━━━ Material provided
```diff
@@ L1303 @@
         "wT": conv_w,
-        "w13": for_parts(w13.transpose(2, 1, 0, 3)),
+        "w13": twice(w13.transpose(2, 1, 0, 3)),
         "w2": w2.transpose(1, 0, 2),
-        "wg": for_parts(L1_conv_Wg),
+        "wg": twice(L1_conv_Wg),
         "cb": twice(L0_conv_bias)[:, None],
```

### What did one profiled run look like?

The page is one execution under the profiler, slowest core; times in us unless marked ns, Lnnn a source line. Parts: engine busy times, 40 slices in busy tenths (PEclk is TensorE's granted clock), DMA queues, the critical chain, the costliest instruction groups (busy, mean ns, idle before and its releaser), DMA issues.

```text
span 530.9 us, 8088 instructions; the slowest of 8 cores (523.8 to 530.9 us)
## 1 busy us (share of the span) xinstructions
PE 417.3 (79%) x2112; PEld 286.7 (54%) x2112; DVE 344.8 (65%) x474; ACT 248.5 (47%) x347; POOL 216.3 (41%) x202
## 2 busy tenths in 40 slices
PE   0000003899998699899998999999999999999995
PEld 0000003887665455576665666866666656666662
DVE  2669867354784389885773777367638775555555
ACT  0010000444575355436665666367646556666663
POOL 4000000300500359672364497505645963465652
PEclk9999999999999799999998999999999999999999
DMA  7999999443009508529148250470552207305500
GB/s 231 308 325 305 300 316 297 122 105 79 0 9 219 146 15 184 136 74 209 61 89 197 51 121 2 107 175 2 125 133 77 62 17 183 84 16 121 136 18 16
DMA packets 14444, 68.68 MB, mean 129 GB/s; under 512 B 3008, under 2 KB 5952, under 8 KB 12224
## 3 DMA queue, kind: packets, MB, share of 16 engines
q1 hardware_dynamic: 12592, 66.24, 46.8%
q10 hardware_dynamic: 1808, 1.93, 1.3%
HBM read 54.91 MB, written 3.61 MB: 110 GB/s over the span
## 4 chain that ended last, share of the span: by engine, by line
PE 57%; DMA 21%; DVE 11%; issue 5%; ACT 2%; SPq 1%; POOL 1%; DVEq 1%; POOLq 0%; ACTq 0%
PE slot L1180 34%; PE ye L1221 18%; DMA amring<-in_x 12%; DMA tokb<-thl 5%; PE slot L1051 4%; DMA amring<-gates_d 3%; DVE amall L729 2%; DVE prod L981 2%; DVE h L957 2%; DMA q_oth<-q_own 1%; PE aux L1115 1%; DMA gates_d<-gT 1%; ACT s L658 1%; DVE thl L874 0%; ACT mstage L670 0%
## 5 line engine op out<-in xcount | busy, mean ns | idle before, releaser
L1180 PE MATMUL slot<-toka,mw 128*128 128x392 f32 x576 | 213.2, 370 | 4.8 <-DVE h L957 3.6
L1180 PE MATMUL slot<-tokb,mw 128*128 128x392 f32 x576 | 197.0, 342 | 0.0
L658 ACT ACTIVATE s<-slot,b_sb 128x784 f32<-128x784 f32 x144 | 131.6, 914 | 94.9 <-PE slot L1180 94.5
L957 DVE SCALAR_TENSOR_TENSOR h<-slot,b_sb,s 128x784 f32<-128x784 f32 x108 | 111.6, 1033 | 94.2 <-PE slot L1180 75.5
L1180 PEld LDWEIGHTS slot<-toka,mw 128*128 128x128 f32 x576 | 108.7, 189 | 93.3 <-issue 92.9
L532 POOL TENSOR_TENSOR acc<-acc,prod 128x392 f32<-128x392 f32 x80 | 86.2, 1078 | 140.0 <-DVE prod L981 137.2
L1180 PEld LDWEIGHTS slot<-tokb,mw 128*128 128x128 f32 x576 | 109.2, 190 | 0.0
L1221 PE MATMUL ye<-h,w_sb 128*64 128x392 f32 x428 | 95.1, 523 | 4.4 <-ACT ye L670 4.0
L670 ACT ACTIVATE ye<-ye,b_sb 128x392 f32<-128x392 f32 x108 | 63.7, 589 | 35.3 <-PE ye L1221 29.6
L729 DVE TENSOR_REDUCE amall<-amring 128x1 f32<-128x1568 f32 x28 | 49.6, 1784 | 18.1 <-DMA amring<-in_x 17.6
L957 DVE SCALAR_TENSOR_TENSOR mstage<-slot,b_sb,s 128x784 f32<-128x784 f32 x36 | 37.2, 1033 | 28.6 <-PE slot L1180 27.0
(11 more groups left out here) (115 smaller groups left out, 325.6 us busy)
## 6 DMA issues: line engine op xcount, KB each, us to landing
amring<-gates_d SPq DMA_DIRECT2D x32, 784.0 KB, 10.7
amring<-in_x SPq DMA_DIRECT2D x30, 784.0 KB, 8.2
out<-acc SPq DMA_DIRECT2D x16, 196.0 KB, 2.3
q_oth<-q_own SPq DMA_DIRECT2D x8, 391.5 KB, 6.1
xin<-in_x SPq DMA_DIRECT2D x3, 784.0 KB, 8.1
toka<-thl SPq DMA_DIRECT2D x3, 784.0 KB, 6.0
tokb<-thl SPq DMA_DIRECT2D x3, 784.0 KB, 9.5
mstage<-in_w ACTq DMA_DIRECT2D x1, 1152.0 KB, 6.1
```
━━━━━━
Problem to work on:
Gather from the data above every line with the string "ACTq".

Answer section:
PE 57%; DMA 21%; DVE 11%; issue 5%; ACT 2%; SPq 1%; POOL 1%; DVEq 1%; POOLq 0%; ACTq 0%
mstage<-in_w ACTq DMA_DIRECT2D x1, 1152.0 KB, 6.1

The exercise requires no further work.